Problem to work on |
Beneath this instruction is a block of data; output from it exactly the lines that run from the one containing "stats_of(t, 2, o[:, t, :])" through the one containing "dve.wait_ge(fin_relu, t + 1)", inclusive.

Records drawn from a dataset
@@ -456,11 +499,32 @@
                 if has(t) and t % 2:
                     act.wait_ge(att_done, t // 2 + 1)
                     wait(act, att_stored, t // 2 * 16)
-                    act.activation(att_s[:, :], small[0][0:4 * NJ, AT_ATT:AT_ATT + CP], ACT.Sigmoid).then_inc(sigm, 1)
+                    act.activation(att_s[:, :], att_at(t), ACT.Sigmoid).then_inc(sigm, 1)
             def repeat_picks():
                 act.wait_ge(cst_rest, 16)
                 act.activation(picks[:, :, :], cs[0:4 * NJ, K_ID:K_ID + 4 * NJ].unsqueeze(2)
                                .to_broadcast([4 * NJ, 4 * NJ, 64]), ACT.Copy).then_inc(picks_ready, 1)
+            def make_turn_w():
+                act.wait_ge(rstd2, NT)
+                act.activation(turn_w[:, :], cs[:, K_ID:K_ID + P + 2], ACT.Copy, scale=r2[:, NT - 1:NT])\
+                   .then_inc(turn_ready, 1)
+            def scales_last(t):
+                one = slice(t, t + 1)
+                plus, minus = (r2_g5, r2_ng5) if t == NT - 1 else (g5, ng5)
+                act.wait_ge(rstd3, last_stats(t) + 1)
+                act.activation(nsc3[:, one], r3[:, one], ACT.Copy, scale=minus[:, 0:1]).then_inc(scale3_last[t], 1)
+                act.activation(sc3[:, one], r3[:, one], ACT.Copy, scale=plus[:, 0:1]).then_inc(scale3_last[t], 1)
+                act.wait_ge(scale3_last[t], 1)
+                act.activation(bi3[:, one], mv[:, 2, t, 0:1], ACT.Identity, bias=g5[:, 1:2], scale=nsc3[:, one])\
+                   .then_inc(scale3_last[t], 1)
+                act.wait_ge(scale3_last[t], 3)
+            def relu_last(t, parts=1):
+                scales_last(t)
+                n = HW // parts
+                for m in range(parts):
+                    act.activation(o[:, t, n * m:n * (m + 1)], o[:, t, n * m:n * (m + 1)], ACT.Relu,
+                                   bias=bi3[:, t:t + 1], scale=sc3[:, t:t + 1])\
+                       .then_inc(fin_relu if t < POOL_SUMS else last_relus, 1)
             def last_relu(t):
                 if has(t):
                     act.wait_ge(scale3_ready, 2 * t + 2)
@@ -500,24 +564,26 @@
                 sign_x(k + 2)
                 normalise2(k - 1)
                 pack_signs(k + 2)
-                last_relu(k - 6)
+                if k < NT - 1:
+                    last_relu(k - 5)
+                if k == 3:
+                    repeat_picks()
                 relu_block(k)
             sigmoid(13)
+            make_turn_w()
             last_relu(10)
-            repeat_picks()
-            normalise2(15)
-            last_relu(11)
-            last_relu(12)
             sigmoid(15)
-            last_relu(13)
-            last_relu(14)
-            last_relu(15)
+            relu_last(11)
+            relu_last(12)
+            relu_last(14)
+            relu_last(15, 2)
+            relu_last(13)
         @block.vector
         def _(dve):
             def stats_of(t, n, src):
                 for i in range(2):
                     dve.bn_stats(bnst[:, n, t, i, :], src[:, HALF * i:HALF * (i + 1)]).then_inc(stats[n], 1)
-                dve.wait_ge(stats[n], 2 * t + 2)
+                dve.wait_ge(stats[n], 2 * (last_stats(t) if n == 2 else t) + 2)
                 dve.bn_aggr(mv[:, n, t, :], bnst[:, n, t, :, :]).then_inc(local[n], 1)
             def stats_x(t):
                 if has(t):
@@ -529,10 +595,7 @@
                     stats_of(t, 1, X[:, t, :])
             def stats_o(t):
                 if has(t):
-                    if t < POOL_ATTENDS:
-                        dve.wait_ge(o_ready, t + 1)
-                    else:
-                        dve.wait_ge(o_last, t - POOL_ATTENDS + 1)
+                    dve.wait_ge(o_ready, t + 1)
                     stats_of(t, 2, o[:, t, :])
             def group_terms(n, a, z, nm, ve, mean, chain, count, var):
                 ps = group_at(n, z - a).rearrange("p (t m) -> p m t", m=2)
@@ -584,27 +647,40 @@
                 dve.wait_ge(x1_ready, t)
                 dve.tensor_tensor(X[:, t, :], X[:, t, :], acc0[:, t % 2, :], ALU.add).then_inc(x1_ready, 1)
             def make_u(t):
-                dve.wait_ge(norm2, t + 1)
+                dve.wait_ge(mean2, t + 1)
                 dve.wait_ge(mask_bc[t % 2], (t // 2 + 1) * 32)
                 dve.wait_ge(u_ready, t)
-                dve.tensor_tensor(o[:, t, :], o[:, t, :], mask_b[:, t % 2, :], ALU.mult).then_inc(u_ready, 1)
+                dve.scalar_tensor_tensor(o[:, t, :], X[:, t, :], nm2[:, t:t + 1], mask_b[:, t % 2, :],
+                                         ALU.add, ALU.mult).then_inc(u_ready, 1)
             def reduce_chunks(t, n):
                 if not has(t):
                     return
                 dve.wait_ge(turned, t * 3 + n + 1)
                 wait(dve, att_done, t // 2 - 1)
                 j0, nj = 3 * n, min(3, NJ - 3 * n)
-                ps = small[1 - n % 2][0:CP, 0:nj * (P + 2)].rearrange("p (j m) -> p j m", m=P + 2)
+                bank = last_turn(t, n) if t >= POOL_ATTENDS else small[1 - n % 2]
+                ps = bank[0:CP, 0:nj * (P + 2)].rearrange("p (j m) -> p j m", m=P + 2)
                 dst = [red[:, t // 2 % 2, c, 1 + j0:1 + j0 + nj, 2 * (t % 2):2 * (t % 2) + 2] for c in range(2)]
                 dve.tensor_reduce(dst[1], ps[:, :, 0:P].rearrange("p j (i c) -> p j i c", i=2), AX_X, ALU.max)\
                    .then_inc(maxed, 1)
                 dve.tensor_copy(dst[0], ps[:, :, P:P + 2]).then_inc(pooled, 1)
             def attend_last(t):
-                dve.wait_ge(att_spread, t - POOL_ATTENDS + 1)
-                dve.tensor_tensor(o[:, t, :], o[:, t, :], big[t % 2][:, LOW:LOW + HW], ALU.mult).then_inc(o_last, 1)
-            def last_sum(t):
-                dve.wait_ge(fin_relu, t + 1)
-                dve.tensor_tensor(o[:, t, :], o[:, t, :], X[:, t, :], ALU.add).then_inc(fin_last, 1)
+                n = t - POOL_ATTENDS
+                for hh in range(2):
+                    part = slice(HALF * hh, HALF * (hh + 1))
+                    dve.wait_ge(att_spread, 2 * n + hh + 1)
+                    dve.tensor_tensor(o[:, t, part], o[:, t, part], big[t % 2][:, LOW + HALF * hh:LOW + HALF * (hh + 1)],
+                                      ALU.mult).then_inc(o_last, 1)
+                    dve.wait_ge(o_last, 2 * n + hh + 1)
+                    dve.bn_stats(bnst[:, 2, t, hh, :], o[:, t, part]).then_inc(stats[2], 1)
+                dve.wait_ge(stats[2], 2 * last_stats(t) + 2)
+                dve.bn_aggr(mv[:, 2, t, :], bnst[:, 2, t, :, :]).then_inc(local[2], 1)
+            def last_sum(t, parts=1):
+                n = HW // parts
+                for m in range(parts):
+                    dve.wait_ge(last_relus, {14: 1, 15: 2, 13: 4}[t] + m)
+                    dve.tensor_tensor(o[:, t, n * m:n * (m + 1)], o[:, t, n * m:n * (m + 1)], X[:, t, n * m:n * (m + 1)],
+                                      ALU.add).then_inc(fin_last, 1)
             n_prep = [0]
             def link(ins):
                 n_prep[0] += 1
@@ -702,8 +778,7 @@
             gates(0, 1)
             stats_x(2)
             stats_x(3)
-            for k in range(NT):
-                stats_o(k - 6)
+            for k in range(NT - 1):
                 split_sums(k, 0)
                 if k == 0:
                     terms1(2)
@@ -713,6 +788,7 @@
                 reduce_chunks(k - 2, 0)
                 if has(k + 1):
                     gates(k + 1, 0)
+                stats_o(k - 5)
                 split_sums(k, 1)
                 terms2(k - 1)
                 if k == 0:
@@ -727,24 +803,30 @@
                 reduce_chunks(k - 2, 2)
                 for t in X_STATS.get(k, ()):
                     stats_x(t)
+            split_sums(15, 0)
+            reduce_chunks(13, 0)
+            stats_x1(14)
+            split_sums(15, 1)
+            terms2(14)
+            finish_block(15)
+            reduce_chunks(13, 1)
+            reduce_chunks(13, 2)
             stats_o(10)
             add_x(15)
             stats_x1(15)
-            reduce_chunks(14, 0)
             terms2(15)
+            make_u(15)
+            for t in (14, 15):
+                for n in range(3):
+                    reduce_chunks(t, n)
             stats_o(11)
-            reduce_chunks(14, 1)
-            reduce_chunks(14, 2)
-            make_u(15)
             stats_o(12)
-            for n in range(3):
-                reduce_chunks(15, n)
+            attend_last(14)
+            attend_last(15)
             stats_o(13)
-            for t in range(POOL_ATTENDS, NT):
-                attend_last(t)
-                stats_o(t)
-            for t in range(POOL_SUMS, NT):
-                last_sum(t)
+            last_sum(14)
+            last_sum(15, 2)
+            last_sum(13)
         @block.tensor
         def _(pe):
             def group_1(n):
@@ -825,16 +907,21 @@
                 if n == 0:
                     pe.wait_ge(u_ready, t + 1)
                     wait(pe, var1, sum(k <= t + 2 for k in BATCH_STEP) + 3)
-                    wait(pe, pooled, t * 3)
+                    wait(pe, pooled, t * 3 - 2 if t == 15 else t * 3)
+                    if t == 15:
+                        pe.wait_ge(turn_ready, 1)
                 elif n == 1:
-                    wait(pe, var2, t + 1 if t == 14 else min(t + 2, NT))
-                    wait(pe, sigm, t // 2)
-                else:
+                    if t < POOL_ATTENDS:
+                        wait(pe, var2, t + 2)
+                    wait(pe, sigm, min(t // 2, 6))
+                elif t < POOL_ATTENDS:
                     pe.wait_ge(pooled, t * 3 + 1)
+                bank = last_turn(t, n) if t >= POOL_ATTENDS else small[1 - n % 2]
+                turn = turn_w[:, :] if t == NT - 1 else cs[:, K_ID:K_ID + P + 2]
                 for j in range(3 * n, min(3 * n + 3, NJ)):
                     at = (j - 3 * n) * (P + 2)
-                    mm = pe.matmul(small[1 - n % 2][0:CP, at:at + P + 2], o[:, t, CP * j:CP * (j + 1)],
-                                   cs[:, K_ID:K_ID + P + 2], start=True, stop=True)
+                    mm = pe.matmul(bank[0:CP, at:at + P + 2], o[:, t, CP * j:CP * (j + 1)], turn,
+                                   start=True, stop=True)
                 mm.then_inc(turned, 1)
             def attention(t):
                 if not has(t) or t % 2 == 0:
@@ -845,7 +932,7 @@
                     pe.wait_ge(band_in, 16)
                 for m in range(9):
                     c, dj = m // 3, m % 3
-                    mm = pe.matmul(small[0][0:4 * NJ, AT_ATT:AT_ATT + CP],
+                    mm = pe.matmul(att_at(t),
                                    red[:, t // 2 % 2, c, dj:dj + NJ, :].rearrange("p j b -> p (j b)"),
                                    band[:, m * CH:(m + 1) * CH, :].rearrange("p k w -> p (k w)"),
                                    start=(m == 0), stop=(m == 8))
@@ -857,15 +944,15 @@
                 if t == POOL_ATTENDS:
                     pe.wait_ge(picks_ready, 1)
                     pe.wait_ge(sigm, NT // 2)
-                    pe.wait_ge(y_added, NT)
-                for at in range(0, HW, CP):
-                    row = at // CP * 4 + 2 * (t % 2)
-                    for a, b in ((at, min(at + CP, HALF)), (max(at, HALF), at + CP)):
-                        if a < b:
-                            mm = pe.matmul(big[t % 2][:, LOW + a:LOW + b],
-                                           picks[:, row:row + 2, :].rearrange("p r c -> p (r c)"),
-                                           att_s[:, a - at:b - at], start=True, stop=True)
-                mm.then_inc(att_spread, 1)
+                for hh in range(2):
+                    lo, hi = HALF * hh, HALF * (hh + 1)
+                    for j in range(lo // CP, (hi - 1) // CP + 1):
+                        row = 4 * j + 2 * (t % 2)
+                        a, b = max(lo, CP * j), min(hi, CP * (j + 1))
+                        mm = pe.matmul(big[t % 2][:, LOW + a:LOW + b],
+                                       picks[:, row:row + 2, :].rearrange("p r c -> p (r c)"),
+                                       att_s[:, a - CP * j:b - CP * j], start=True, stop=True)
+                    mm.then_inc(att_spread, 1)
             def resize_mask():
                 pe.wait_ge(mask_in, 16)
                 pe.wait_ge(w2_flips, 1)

Solved exercise |
                     stats_of(t, 2, o[:, t, :])
             def group_terms(n, a, z, nm, ve, mean, chain, count, var):
                 ps = group_at(n, z - a).rearrange("p (t m) -> p m t", m=2)
@@ -584,27 +647,40 @@
                 dve.wait_ge(x1_ready, t)
                 dve.tensor_tensor(X[:, t, :], X[:, t, :], acc0[:, t % 2, :], ALU.add).then_inc(x1_ready, 1)
             def make_u(t):
-                dve.wait_ge(norm2, t + 1)
+                dve.wait_ge(mean2, t + 1)
                 dve.wait_ge(mask_bc[t % 2], (t // 2 + 1) * 32)
                 dve.wait_ge(u_ready, t)
-                dve.tensor_tensor(o[:, t, :], o[:, t, :], mask_b[:, t % 2, :], ALU.mult).then_inc(u_ready, 1)
+                dve.scalar_tensor_tensor(o[:, t, :], X[:, t, :], nm2[:, t:t + 1], mask_b[:, t % 2, :],
+                                         ALU.add, ALU.mult).then_inc(u_ready, 1)
             def reduce_chunks(t, n):
                 if not has(t):
                     return
                 dve.wait_ge(turned, t * 3 + n + 1)
                 wait(dve, att_done, t // 2 - 1)
                 j0, nj = 3 * n, min(3, NJ - 3 * n)
-                ps = small[1 - n % 2][0:CP, 0:nj * (P + 2)].rearrange("p (j m) -> p j m", m=P + 2)
+                bank = last_turn(t, n) if t >= POOL_ATTENDS else small[1 - n % 2]
+                ps = bank[0:CP, 0:nj * (P + 2)].rearrange("p (j m) -> p j m", m=P + 2)
                 dst = [red[:, t // 2 % 2, c, 1 + j0:1 + j0 + nj, 2 * (t % 2):2 * (t % 2) + 2] for c in range(2)]
                 dve.tensor_reduce(dst[1], ps[:, :, 0:P].rearrange("p j (i c) -> p j i c", i=2), AX_X, ALU.max)\
                    .then_inc(maxed, 1)
                 dve.tensor_copy(dst[0], ps[:, :, P:P + 2]).then_inc(pooled, 1)
             def attend_last(t):
-                dve.wait_ge(att_spread, t - POOL_ATTENDS + 1)
-                dve.tensor_tensor(o[:, t, :], o[:, t, :], big[t % 2][:, LOW:LOW + HW], ALU.mult).then_inc(o_last, 1)
-            def last_sum(t):
-                dve.wait_ge(fin_relu, t + 1)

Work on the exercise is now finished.